> [WHAT THE TASK REQUIRES] Gather each line in the entries that includes the string "opens".

(Data items)

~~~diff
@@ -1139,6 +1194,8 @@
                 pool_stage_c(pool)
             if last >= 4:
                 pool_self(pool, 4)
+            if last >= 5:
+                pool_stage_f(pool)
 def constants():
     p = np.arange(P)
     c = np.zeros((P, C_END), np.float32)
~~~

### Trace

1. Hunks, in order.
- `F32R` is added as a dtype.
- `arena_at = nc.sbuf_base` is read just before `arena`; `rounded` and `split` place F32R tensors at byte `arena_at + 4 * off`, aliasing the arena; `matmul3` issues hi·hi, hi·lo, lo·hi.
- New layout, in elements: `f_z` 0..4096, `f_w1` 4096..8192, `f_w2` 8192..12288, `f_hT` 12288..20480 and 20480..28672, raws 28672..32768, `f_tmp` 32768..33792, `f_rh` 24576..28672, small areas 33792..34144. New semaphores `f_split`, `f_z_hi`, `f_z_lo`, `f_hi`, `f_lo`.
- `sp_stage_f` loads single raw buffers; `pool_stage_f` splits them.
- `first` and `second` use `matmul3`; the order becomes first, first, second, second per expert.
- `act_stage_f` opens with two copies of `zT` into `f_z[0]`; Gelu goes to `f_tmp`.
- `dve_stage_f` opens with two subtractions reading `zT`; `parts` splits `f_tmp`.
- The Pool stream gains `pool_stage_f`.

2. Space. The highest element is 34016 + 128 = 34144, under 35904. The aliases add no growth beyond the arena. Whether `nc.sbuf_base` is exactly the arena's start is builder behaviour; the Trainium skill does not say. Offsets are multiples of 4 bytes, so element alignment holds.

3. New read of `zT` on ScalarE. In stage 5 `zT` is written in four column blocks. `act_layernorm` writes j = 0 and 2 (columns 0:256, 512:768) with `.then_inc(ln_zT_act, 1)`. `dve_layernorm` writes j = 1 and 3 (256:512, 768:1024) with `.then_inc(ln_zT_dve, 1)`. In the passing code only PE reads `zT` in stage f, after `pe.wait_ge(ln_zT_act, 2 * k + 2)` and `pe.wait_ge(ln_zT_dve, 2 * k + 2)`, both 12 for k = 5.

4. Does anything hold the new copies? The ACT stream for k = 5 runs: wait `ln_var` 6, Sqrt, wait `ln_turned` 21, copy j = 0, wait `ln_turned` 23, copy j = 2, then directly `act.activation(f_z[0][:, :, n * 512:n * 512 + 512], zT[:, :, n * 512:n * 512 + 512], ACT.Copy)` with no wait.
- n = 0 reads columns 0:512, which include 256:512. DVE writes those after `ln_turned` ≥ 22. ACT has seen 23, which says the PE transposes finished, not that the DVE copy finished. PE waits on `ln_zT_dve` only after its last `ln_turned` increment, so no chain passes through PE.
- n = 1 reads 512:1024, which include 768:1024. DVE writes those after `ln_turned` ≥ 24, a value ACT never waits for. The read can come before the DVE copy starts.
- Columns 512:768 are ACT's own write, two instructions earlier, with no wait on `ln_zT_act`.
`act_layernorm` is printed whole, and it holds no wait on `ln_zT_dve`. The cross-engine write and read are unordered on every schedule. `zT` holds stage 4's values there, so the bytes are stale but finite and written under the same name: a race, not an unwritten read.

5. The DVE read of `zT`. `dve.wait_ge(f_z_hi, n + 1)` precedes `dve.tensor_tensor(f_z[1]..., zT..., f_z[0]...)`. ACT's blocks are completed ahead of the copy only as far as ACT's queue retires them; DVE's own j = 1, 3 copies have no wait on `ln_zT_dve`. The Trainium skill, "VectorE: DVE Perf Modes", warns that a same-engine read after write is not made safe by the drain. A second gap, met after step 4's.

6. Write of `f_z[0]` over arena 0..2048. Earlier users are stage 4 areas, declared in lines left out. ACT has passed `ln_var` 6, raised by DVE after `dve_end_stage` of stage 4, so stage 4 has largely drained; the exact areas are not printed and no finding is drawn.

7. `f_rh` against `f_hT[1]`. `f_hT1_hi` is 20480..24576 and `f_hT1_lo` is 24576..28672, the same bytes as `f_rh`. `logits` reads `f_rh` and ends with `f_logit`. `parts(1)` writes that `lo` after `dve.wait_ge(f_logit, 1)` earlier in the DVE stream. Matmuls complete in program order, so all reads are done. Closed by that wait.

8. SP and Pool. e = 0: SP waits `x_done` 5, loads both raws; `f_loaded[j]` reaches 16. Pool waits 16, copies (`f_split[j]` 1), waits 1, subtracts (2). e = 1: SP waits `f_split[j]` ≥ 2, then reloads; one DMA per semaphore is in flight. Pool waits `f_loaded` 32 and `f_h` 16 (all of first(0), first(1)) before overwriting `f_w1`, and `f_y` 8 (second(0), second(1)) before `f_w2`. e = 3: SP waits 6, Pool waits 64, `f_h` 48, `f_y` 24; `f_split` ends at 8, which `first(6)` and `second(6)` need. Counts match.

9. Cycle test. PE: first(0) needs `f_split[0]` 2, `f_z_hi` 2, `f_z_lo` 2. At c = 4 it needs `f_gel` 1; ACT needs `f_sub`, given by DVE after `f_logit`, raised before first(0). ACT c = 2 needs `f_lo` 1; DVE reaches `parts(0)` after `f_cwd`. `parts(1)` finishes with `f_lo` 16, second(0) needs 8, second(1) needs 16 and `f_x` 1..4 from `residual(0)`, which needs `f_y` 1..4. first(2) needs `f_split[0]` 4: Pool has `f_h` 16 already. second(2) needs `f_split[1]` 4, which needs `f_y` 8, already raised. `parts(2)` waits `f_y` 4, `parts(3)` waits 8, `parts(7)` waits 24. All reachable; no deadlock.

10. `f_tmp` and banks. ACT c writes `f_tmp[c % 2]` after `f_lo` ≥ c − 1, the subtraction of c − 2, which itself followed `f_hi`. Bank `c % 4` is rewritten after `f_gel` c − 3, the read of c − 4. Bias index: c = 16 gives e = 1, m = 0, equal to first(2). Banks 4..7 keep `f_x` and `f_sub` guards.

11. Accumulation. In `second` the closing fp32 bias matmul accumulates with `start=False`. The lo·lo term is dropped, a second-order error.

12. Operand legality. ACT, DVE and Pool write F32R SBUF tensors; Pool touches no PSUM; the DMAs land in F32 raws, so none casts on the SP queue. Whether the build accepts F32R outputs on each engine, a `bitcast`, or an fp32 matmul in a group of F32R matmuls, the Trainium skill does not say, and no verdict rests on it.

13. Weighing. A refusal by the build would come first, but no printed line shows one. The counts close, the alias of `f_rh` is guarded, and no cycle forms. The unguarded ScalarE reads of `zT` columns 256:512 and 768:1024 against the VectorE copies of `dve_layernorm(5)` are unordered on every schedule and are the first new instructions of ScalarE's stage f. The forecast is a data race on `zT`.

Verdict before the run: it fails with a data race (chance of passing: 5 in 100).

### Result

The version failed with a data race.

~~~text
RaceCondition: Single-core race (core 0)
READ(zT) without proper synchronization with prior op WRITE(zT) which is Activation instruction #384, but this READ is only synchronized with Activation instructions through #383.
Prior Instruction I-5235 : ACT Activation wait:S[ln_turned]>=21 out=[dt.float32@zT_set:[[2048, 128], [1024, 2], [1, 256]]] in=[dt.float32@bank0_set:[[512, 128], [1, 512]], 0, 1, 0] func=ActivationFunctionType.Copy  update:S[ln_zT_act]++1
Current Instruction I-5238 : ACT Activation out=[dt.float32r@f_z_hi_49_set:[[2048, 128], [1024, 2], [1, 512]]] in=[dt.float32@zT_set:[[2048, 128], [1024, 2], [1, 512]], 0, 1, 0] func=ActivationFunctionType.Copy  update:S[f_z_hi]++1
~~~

> [SOLUTION FOR THIS TASK]
- `act_stage_f` opens with two copies of `zT` into `f_z[0]`; Gelu goes to `f_tmp`.
- `dve_stage_f` opens with two subtractions reading `zT`; `parts` splits `f_tmp`.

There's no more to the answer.